The Maximum Allowed Timestep is a limit that stops extreme situations like this from causing serious problems. I mean 10 seconds delay is unrealistic and certainly an extreme case but this is why the maximum allowed time-step is 0.1 so 1/10th second (100ms). If you hit this maximum threshold then the excess time is ignored and effectively lost. The price is lost time for the benefit of not dragging everything down into a spiral loop of death.
@MelvMay this clarifies it alot. Does changing the Maximum Allowed Timestep hurt performance like changing the Fixed Timestep does? And is having the same Fixed Timestep and Maximum Allowed Timestep a smart thing to do?
If you read above what it does, you can see it’s only used to limit serious situations when you’re doing excessive work and the fixed-update set-up you want just cannot be met. You’re already in a “hurt performance” situation. All this is doing is say, we got into a bad situation, at what point should we stop making it worse.
Nothing apart from the fixed-update loop looks at this. It has no effect on any systems that do real work.
The main concept to come out of this should be the understanding that FixedUpdate is about keeping up with “game time” which is time that starts from when you hit play or first start. It’s not about “real time” calling of “fixed update” although it’s obviously going to try to do that.
A crude example of this is in the API docs for Physics.Simulate showing you manually calling a physics simulation at a fixed-update period. This is all it really is. That code however has no threshold to check if we’ve gone beyond a certain level of time. It’ll blindly step as many times as it needs to “catch up”.
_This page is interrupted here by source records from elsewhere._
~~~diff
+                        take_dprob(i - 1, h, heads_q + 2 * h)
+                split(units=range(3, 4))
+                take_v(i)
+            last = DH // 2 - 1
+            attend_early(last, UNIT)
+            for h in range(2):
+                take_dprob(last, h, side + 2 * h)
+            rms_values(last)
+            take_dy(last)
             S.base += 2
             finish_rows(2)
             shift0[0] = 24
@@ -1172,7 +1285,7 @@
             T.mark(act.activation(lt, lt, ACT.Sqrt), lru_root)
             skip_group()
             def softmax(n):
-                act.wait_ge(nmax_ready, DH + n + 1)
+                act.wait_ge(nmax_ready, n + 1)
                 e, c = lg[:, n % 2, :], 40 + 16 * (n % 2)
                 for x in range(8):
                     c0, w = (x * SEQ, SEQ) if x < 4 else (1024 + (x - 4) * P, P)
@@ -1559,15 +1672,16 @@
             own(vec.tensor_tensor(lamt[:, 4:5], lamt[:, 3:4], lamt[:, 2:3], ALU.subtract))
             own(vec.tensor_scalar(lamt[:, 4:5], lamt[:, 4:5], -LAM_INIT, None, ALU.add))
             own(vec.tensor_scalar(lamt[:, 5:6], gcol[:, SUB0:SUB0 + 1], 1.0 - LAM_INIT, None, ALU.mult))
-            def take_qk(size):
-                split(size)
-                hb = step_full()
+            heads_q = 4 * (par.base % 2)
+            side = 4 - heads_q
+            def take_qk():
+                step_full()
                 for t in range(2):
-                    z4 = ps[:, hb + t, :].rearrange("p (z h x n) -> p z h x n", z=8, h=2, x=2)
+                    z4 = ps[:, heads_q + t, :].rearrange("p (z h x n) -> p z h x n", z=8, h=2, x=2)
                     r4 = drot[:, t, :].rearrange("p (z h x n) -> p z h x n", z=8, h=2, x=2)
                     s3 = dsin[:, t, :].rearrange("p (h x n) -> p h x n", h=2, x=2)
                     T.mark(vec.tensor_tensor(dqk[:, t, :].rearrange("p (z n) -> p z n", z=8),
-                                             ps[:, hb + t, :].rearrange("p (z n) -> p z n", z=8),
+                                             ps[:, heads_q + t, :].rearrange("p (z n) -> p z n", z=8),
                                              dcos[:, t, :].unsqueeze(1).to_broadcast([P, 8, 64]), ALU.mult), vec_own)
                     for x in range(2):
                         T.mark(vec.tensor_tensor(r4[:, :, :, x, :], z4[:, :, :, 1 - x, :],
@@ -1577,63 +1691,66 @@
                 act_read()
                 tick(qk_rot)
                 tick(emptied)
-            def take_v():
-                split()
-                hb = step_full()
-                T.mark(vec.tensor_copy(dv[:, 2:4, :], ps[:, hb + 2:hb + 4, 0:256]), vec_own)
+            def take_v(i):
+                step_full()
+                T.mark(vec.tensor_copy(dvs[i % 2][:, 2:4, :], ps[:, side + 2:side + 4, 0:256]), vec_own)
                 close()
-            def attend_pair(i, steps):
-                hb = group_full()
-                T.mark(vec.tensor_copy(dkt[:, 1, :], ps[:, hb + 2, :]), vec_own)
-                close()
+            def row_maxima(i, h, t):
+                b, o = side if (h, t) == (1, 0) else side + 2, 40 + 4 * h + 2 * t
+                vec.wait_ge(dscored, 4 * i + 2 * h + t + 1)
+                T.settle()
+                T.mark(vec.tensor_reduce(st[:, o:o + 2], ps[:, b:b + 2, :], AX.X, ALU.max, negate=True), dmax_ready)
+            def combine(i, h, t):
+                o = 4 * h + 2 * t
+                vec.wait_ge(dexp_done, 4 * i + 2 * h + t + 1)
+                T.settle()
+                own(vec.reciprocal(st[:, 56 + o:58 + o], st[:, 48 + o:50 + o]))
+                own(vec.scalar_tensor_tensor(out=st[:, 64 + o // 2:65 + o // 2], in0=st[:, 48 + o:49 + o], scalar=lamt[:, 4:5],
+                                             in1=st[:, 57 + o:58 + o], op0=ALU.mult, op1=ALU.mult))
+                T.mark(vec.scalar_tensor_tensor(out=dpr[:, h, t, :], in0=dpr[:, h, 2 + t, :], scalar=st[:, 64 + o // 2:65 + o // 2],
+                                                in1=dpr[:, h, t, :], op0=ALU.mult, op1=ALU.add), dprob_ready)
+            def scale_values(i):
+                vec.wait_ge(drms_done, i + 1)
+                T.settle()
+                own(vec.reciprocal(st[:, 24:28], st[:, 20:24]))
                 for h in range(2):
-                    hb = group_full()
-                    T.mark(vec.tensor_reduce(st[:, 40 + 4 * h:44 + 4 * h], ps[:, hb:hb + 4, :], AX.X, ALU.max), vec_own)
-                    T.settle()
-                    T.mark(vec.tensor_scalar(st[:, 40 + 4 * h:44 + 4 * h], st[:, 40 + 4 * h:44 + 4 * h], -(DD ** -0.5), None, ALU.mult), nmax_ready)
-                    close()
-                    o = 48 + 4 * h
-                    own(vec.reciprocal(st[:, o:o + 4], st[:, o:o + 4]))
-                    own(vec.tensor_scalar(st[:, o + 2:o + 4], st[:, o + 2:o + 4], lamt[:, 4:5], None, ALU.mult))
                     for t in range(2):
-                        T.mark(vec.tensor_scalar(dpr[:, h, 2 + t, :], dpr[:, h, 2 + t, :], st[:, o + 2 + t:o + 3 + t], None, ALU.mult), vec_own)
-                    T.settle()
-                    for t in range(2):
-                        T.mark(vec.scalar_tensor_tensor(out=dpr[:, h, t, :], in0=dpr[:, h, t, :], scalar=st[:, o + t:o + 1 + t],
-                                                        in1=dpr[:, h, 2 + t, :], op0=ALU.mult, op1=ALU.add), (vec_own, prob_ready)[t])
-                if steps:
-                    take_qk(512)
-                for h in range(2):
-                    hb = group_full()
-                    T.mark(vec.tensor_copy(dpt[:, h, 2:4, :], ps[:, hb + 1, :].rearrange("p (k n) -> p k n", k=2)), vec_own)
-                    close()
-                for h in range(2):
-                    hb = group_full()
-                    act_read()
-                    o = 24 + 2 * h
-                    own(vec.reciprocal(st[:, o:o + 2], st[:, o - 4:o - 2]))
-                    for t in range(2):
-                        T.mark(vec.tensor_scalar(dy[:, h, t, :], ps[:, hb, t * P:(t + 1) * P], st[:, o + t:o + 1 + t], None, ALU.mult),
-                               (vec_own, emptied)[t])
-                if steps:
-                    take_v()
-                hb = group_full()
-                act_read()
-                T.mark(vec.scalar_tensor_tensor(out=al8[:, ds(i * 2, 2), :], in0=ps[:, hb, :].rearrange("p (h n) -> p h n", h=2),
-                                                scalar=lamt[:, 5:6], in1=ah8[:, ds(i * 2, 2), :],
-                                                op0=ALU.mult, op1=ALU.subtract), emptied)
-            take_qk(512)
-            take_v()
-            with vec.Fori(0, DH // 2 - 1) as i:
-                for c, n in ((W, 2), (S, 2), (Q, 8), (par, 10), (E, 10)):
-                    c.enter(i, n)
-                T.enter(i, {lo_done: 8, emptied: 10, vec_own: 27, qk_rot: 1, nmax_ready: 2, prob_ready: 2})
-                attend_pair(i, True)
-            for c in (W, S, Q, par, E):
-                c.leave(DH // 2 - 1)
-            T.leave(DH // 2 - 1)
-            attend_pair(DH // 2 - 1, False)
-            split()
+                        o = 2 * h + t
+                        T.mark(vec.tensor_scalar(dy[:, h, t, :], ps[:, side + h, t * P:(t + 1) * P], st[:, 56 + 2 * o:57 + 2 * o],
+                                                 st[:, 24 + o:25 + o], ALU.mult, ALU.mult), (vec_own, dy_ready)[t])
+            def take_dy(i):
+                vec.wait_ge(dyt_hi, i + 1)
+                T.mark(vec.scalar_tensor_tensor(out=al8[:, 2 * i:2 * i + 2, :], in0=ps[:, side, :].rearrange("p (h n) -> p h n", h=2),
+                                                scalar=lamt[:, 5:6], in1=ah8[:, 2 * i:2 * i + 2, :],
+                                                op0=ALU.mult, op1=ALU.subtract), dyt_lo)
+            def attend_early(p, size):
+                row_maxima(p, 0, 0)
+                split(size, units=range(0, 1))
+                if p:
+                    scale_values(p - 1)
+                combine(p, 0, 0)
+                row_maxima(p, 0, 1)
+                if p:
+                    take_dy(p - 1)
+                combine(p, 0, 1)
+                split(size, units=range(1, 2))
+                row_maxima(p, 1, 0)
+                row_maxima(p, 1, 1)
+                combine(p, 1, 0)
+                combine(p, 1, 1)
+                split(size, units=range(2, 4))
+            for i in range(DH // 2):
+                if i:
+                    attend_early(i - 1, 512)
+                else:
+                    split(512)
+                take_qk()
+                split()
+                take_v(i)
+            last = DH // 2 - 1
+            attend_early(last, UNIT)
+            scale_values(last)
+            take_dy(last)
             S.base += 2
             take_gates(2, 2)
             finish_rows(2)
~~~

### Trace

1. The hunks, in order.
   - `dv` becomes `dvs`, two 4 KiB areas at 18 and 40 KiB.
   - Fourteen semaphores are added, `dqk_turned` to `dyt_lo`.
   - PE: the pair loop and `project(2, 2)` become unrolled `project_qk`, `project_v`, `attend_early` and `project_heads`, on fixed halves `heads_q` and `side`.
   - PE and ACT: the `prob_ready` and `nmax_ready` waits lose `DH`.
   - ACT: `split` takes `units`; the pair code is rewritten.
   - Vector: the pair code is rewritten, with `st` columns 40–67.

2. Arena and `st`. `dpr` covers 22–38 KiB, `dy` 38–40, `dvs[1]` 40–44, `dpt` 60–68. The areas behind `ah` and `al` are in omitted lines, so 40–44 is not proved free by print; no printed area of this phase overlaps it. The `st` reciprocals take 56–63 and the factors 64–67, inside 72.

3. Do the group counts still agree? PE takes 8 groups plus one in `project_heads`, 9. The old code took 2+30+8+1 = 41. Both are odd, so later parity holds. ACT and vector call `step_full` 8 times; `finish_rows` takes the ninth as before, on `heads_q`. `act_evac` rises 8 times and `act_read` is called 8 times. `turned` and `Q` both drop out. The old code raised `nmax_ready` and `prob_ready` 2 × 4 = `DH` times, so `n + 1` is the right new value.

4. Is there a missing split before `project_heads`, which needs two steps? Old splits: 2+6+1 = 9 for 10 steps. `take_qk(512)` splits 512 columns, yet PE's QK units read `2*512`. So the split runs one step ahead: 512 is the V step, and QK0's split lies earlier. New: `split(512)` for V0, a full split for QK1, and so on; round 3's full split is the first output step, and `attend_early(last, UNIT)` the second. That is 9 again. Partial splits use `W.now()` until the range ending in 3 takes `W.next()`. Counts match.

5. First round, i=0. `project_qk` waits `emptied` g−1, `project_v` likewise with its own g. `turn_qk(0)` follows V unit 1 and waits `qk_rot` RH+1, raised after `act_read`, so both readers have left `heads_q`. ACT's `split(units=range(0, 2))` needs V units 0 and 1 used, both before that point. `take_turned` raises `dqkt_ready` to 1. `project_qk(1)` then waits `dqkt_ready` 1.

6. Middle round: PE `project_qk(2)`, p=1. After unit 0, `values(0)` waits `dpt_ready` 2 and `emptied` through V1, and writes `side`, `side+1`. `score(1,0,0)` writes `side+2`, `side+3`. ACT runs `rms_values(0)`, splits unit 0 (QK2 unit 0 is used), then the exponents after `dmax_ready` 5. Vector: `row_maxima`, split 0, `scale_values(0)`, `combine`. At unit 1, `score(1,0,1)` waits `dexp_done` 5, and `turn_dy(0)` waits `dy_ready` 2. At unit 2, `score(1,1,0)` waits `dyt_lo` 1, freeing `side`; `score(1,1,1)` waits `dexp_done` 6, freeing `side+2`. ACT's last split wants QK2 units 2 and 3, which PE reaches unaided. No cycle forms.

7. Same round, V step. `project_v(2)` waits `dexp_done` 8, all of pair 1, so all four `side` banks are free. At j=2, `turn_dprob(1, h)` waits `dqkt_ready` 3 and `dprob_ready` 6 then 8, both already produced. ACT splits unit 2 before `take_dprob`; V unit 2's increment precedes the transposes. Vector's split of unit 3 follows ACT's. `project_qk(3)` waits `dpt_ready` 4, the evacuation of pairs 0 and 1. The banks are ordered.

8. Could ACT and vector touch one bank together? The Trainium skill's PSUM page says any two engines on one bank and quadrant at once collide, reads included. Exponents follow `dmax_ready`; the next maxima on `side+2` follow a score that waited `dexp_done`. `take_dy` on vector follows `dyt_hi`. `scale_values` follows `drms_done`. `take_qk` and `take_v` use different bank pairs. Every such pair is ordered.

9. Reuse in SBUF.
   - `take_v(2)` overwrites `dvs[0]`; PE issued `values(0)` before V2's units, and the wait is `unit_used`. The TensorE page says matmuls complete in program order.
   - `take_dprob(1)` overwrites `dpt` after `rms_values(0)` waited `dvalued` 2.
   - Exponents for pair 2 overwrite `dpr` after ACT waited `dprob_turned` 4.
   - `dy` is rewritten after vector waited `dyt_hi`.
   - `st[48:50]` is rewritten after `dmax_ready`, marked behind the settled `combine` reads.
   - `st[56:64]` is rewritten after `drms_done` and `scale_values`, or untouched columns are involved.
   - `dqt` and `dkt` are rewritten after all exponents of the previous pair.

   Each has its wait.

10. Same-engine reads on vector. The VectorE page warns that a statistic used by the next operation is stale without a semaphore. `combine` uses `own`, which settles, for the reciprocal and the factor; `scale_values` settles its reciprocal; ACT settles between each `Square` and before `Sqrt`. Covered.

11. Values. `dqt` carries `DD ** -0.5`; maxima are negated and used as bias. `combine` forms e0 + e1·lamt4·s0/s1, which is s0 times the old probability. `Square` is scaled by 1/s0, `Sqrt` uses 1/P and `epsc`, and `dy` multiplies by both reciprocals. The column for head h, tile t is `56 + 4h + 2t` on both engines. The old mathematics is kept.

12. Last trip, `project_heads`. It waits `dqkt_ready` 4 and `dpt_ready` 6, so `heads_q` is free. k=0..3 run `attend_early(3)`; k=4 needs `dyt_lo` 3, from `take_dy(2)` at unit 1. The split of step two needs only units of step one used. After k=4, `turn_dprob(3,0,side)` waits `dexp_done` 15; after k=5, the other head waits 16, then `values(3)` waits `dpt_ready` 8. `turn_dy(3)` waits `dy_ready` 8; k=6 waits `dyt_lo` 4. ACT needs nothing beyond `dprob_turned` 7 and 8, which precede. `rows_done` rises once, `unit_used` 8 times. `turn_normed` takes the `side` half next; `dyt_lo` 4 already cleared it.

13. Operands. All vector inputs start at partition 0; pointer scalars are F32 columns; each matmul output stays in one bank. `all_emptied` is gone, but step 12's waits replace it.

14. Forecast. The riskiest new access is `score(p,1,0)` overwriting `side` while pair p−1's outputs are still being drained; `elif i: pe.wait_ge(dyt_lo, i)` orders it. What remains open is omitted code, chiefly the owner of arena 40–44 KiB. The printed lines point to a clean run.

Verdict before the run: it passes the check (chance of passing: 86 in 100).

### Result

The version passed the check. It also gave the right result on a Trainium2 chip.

@MelvMay ah sorry about that, so if I understand this correctly Maximum Allowed Timestep isn’t there to solve something, it’s just preventing a bad situation from getting any worse. Since the Fixed Timestep can’t be met performance is already hurt?
Pretty much yes. It’s like writing a loop in code where you’re trying to calculate some value and expect to find it with 10 iterations but to be safe, you set a threshold which is a maximum number of iterations. You do that to limit the amount of time you will take by sacrificing accuracy and also stopping from potentially hitting some infinite or feedback loop which keeps getting worse. This is that threshold. The penalty here is loosing a bit of game time i.e. time which is far better than always trying to catch up (by performing multiple fixed-updates) to game-time and it getting worse and worse.
The reason why this can be acceptable is because it’s a game and not a scientific simulation with perfect accuracy. In the end, just some smoke and mirrors with safety levels.